The Bed Experiment" is a cheeky and brainy piece. The audience, which
can purchase binoculars for close Homo sapiens watching, gazes upon a distillation
of weird and wild human behavior carried out in the species' natural nesting
place: a giant bed. With its barred headboard, the bed resembles a cage, and
its inhabitants - four women and four men wearing white underwear - look something
like apes in a human zoo.
The first image is stunning, accompanied by the sounds of whistling wind and
bawling babies. A white sheet is ripped from the bed, revealing four-heads
peeking out at either end, all of them powdered white; with large, vacant
eyes, they look like porcelain dolls.
Their heads slowly rising, the men on one side, women on the other, notice
each other. They begin arching their necks and stretching toward the other
side, panting and straining as they begin what to nonhuman outsiders would
appear to be very bizarre mating behavior.
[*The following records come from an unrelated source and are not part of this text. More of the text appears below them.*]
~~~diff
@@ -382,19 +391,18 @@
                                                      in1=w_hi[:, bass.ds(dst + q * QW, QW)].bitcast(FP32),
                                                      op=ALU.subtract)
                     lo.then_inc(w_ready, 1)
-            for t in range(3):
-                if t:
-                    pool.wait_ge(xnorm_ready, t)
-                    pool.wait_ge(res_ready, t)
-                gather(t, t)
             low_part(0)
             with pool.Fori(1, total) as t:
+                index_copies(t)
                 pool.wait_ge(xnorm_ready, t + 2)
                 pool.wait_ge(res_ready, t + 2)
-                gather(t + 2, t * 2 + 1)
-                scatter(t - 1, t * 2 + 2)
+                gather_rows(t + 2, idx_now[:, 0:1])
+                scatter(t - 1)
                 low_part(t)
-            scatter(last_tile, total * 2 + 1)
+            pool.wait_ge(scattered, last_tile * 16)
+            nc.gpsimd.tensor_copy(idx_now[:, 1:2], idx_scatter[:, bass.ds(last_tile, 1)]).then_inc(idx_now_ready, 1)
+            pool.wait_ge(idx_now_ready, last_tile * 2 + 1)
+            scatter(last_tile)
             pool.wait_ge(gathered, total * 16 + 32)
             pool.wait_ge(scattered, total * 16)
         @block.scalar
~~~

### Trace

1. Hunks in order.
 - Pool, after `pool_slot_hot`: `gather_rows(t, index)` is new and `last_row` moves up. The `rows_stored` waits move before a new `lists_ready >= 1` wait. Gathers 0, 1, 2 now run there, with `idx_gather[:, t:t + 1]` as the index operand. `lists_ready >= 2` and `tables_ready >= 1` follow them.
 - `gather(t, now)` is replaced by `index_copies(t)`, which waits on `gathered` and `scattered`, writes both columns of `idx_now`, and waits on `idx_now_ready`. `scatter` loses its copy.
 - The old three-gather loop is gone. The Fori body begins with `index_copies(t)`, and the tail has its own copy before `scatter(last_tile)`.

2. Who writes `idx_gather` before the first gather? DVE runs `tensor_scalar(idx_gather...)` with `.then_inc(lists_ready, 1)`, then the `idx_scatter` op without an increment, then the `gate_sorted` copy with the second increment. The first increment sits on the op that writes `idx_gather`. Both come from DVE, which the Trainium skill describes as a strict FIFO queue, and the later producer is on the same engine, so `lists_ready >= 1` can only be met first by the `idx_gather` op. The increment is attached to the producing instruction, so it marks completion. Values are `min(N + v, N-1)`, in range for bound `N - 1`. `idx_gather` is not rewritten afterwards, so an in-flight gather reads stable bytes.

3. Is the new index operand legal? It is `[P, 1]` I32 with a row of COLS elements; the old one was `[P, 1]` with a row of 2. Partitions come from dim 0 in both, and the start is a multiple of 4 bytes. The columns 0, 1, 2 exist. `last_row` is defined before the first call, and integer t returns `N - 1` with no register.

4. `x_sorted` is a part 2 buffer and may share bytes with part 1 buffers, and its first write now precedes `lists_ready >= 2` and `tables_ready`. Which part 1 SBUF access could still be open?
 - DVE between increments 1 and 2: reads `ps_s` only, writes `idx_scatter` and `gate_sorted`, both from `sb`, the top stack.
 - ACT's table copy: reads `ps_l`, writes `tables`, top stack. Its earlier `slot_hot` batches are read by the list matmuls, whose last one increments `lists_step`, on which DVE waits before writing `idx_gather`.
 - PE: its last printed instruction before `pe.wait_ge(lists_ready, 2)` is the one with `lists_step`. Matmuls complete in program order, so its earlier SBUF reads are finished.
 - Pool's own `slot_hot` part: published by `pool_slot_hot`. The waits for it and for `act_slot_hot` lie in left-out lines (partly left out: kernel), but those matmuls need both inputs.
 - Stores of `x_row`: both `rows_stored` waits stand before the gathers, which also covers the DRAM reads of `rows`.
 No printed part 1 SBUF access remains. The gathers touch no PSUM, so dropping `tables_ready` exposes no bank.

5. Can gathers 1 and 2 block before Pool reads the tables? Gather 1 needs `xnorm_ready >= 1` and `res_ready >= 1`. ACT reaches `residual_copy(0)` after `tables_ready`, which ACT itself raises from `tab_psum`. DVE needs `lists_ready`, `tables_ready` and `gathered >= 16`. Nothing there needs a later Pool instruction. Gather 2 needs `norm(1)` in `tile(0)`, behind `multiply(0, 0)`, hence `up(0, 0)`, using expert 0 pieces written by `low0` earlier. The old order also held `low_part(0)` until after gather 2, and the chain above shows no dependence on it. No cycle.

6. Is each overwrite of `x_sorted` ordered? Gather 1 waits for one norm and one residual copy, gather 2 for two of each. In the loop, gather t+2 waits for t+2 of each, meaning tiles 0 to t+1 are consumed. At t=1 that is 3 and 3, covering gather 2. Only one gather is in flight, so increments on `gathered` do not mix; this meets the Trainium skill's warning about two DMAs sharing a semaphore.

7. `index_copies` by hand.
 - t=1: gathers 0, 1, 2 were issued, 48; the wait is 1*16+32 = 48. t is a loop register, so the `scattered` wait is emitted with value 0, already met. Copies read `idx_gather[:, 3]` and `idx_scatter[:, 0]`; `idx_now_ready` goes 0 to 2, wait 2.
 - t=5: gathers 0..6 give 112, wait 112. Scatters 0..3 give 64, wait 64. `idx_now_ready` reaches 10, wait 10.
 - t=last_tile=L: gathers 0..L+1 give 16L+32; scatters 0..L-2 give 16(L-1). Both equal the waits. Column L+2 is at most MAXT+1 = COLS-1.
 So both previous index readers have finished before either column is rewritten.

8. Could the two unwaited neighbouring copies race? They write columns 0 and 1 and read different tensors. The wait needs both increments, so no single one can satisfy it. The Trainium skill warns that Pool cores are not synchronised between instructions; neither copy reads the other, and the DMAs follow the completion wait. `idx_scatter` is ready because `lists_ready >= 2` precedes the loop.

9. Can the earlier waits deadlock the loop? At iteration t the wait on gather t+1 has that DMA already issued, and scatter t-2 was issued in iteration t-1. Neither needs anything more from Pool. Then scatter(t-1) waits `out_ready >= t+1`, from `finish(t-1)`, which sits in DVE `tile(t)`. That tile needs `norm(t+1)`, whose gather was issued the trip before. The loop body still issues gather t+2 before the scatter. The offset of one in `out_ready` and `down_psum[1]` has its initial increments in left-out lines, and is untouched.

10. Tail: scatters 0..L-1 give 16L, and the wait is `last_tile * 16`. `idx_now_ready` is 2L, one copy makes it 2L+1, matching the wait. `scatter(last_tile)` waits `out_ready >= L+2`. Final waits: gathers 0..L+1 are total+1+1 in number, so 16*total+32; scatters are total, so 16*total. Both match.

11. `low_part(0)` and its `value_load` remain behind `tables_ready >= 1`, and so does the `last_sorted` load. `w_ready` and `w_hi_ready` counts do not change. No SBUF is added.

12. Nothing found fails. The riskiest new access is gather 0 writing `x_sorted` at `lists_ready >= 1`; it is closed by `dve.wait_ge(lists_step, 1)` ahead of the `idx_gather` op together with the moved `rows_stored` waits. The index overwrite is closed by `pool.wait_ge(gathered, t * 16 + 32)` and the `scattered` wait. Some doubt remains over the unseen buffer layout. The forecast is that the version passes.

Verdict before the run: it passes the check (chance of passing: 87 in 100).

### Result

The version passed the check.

Over the work's one-hour duration, the bed serves as an arena for stylized
courtship and consummation, birth, domestic tussles turned into wrestling
match es, and something like mini-wars. Transformation is at the heart of
the piece, as comic moments - the seducers suddenly turning into puling babes
- turn into introspective ones in the form of contemplative and tender duets.
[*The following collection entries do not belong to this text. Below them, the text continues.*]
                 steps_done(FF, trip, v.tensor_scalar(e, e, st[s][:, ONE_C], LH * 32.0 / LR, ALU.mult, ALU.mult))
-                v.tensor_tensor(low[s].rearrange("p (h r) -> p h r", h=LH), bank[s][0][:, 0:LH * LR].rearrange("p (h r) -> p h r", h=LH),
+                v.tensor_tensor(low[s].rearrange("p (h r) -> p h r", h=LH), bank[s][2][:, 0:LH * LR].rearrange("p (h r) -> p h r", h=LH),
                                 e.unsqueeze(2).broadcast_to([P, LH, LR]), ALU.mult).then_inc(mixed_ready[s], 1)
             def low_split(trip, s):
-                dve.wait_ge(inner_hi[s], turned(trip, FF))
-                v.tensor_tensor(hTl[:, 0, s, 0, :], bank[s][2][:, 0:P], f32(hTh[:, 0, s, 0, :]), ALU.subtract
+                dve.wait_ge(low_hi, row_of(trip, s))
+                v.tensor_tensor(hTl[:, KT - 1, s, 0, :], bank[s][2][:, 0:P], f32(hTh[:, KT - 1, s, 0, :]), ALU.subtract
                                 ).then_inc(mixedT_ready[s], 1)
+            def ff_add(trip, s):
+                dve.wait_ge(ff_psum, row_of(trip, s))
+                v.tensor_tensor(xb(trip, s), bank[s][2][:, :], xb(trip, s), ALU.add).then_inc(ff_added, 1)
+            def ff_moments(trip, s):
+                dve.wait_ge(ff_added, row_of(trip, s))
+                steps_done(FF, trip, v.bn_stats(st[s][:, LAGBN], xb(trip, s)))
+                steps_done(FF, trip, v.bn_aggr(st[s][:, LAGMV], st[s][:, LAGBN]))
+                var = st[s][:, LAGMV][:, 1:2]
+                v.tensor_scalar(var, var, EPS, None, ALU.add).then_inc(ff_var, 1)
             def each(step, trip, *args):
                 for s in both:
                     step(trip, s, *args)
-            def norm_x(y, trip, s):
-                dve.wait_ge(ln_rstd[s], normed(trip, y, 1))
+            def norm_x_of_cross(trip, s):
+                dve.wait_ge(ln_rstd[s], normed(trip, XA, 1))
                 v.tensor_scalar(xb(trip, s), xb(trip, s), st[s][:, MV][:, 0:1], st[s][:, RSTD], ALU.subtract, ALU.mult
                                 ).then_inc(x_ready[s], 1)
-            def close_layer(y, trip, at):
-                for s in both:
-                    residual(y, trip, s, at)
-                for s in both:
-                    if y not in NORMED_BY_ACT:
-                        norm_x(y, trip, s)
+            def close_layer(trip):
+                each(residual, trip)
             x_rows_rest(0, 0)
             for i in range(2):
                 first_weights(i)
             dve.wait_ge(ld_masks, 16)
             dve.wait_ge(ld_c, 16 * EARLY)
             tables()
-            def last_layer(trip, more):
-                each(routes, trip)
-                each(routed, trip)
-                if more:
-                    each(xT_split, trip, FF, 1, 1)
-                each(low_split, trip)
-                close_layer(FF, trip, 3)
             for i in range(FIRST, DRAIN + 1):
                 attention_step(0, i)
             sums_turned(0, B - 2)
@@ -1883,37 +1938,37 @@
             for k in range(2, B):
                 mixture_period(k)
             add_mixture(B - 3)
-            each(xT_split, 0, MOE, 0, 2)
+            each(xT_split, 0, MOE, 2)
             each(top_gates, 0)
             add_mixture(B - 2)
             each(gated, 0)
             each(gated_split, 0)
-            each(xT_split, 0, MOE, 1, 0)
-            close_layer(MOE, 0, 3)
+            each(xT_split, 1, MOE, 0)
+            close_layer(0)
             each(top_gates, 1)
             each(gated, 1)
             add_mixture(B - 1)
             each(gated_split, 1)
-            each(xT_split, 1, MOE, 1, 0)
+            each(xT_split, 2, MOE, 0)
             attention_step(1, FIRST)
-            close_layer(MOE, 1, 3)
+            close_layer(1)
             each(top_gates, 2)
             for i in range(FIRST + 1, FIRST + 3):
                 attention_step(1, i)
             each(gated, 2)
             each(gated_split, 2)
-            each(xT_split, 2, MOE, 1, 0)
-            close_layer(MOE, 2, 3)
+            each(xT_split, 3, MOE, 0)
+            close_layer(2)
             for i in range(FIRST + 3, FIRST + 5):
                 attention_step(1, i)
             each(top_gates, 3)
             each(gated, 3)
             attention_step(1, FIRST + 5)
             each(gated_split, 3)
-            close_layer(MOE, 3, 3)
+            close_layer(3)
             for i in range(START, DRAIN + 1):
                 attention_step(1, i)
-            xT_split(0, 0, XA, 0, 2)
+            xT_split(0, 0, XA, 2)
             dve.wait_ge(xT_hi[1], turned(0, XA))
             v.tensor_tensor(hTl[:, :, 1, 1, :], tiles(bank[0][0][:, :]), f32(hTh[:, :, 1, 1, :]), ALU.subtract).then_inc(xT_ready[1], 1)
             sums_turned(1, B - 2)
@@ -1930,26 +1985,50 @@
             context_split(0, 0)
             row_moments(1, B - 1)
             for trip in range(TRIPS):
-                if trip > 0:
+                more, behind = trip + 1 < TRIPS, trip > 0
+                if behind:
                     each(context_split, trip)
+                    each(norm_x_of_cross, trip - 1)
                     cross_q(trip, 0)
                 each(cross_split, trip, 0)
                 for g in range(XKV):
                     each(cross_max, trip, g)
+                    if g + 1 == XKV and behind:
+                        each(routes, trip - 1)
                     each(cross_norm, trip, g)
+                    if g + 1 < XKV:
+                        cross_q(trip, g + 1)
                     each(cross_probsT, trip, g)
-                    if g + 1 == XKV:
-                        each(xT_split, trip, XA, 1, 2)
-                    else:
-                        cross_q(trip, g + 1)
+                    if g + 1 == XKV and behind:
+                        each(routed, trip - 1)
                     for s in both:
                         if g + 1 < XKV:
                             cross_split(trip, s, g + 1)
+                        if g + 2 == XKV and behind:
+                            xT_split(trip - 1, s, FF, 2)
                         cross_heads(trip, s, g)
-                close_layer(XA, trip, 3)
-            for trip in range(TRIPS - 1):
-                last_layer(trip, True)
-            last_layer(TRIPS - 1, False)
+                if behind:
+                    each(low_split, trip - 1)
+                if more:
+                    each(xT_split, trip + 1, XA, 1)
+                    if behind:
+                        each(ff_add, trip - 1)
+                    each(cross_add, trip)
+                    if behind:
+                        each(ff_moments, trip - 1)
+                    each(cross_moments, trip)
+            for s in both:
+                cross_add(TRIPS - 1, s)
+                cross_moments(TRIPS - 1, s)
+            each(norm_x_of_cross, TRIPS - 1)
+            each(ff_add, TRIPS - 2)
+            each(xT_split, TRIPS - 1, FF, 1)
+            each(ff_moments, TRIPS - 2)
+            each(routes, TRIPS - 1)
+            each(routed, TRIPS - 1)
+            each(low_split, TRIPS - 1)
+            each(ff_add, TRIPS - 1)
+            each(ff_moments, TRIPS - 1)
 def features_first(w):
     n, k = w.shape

Occasionally, a voice will come over a loudspeaker in the reassuring, flannel
tones of a documentarian commenting on the rituals of birds in the Antarctic
or the psychology of rutting animals - only to be juxtaposed with the "civilized"
human species who engage in battles of the sexes, territorial defenses, violence
and worse. When one human gets in the way, he is summarily dumped off the
bed and sucked under it.
It's funny watching these people thrash around, trying to keep up with their
libidinous instincts. It ends wryly, with gaudily dressed tourists strolling
out to videotape these beasts and feed them popcorn. It's also a terrific,
turnabout way of seeing ourselves: so certain of our superiority and sophistication
until, like the artist, we come under the close scrutiny of the outsider.
I'm sure mating auks don't feel they're any more foolish than mating people
are, but both can look plenty foolish when ogled in a zoo - or in a theater
piece as deft as this one.
-Who: Presented by the Margolis Brown Company.
-Where: Movement Theatre Center, 115 Washington Av. N., Minneapolis.
- When: 8 p.m. Thursdays through Saturdays and Nov. 18.
- Tickets: $15. Call 339-2025.
-Review: The human race is observed in its natural terrain a bed - and found
to be both a provocative species and a very foolish one in this witty work.